## Recorded information
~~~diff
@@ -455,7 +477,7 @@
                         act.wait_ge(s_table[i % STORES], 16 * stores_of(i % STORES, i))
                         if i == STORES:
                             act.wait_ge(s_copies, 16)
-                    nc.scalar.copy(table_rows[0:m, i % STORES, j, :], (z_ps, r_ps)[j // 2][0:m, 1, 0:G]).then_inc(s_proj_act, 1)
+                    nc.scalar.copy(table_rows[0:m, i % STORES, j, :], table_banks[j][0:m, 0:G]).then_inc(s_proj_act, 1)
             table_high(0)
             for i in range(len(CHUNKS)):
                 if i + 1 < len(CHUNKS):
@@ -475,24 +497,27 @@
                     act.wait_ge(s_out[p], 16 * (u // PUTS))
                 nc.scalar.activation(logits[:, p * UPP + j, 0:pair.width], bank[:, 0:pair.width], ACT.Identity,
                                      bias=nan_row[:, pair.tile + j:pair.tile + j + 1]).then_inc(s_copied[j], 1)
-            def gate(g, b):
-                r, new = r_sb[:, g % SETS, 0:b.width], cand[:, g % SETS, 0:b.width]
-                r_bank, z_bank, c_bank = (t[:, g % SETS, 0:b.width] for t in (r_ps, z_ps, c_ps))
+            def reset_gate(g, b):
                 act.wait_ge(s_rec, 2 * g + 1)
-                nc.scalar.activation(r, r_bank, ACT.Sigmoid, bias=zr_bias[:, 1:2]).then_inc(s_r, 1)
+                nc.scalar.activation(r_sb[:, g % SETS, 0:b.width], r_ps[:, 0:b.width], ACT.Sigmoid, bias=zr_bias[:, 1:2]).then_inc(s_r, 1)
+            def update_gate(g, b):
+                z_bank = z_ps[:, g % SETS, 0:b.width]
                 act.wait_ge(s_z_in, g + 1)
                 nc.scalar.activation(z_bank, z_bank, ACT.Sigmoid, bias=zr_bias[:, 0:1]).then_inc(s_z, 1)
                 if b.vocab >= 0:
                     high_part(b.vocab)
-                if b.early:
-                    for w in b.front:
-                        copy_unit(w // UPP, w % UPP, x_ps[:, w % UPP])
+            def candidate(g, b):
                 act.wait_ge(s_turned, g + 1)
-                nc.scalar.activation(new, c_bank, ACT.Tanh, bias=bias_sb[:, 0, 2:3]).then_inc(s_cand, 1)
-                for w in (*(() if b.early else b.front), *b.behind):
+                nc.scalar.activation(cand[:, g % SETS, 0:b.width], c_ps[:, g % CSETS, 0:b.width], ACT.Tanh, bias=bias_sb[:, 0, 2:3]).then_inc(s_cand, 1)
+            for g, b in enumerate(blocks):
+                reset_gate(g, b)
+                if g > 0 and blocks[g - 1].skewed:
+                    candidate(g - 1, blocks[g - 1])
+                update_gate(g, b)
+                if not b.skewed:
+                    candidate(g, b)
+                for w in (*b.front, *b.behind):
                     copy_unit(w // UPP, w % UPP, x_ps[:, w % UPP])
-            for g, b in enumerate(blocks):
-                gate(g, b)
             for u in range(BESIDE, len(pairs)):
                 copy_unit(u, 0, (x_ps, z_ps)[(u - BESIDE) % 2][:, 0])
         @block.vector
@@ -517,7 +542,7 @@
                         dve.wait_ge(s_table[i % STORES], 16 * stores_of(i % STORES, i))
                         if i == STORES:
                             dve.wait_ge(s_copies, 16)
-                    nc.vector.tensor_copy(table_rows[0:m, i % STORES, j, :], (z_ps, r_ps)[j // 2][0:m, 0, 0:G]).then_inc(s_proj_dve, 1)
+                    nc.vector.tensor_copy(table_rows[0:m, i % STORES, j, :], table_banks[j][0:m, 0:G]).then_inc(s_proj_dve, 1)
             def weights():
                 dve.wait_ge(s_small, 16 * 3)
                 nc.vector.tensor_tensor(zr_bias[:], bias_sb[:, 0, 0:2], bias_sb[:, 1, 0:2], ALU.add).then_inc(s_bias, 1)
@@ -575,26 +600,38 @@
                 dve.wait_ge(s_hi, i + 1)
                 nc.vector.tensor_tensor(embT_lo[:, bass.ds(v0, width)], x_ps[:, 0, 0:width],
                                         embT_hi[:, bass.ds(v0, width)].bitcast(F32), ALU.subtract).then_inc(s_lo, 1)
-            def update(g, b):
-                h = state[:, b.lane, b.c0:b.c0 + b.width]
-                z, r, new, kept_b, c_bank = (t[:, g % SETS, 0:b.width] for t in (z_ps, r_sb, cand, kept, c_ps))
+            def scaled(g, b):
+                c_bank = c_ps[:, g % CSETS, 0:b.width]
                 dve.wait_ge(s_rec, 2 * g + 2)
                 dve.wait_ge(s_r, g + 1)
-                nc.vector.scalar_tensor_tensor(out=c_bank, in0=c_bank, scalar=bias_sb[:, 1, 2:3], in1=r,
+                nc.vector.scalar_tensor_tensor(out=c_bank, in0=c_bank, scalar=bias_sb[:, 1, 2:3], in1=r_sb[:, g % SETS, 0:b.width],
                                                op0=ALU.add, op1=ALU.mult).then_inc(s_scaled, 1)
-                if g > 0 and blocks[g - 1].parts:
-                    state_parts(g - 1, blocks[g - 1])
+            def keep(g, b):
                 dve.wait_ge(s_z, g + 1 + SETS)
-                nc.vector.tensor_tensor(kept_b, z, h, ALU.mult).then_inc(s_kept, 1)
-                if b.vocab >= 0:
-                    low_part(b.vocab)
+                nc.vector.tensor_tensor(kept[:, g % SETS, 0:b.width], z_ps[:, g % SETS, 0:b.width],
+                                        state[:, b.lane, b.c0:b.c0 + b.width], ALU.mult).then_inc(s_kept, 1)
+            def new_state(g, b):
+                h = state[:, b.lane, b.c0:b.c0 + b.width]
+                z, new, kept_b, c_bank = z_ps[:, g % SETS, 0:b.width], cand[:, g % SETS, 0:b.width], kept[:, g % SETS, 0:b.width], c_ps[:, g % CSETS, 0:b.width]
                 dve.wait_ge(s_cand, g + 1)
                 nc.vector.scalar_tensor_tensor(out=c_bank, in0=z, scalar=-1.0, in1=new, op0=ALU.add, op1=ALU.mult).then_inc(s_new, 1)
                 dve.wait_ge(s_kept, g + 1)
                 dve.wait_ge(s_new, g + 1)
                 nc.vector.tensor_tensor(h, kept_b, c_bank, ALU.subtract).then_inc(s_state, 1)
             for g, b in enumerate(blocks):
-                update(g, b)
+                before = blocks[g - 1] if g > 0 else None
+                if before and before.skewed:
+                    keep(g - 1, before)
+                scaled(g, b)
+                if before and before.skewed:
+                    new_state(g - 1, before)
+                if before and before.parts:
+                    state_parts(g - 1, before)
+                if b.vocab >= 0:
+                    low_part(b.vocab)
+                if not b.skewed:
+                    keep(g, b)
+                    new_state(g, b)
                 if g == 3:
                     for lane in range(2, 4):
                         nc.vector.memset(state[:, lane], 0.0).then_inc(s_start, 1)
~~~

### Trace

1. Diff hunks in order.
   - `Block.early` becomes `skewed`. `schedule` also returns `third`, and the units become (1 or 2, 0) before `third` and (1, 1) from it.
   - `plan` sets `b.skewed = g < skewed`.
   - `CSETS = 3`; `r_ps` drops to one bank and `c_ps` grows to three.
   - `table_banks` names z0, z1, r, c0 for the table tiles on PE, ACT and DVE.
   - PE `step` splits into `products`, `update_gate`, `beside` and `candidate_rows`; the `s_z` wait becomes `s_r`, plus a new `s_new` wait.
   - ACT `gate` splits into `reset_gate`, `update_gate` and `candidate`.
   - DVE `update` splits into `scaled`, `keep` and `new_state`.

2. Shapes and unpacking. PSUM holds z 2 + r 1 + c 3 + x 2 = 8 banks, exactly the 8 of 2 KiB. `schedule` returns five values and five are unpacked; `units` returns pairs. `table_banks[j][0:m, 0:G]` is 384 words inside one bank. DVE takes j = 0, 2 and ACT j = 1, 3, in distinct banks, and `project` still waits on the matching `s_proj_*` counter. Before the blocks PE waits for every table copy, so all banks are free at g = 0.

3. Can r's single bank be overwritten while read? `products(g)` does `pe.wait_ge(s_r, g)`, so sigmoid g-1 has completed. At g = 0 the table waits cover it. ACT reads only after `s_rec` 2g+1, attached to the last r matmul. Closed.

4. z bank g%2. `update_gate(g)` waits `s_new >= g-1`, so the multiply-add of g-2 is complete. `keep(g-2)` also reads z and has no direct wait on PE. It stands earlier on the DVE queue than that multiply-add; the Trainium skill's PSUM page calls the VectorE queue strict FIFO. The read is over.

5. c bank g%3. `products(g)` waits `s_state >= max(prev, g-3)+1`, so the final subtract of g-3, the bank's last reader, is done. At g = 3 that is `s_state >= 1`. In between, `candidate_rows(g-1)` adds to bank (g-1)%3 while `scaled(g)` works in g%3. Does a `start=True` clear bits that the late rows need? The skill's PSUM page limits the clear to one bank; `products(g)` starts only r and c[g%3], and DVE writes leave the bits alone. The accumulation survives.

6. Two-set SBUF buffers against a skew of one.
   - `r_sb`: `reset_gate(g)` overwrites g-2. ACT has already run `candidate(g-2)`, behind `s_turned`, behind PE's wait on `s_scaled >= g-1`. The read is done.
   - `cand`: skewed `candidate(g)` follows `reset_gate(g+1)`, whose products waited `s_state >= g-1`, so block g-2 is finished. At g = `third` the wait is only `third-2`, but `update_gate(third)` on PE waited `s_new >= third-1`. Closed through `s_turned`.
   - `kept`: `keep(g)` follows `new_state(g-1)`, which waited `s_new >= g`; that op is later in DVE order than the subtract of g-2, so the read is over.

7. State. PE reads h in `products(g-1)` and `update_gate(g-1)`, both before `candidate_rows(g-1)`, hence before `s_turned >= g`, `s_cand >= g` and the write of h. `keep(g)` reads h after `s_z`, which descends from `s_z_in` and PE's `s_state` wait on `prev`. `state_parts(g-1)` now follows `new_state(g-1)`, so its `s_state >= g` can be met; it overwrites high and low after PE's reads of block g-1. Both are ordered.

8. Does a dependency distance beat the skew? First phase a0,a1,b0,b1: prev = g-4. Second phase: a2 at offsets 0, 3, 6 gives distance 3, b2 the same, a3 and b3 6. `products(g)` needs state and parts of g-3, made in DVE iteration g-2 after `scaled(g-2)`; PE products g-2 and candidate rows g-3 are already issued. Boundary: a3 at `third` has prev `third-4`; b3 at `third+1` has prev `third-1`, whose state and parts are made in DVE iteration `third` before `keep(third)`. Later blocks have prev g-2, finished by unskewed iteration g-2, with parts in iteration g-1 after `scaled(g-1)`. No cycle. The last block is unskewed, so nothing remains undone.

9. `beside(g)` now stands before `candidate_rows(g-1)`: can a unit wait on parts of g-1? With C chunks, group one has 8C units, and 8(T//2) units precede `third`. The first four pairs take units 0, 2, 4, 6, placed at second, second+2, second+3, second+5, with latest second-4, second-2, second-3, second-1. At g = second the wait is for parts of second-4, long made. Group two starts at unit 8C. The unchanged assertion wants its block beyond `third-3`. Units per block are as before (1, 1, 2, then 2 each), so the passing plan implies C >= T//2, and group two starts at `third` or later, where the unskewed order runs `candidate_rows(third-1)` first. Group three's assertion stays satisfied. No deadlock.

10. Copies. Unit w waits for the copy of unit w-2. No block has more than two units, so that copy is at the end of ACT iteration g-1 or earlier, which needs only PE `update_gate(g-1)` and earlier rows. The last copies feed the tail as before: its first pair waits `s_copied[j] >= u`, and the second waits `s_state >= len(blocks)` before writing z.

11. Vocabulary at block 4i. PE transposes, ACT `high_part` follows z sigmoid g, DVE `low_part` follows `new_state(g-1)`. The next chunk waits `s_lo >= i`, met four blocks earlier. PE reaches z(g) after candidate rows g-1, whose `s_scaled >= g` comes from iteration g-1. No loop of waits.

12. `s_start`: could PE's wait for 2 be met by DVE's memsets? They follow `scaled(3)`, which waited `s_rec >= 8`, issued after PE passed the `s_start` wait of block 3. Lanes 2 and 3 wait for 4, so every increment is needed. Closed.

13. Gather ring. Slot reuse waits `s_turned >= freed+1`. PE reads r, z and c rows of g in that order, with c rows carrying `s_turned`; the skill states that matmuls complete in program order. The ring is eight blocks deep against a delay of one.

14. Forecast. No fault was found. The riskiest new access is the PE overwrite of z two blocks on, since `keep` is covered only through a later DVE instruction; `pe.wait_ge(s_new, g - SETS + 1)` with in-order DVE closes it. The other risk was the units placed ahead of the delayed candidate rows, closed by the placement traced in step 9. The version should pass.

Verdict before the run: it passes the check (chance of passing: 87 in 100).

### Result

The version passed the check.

## What you will do
Using the records, work out how many lines include "starts", and reply with that number alone.

## Reply
2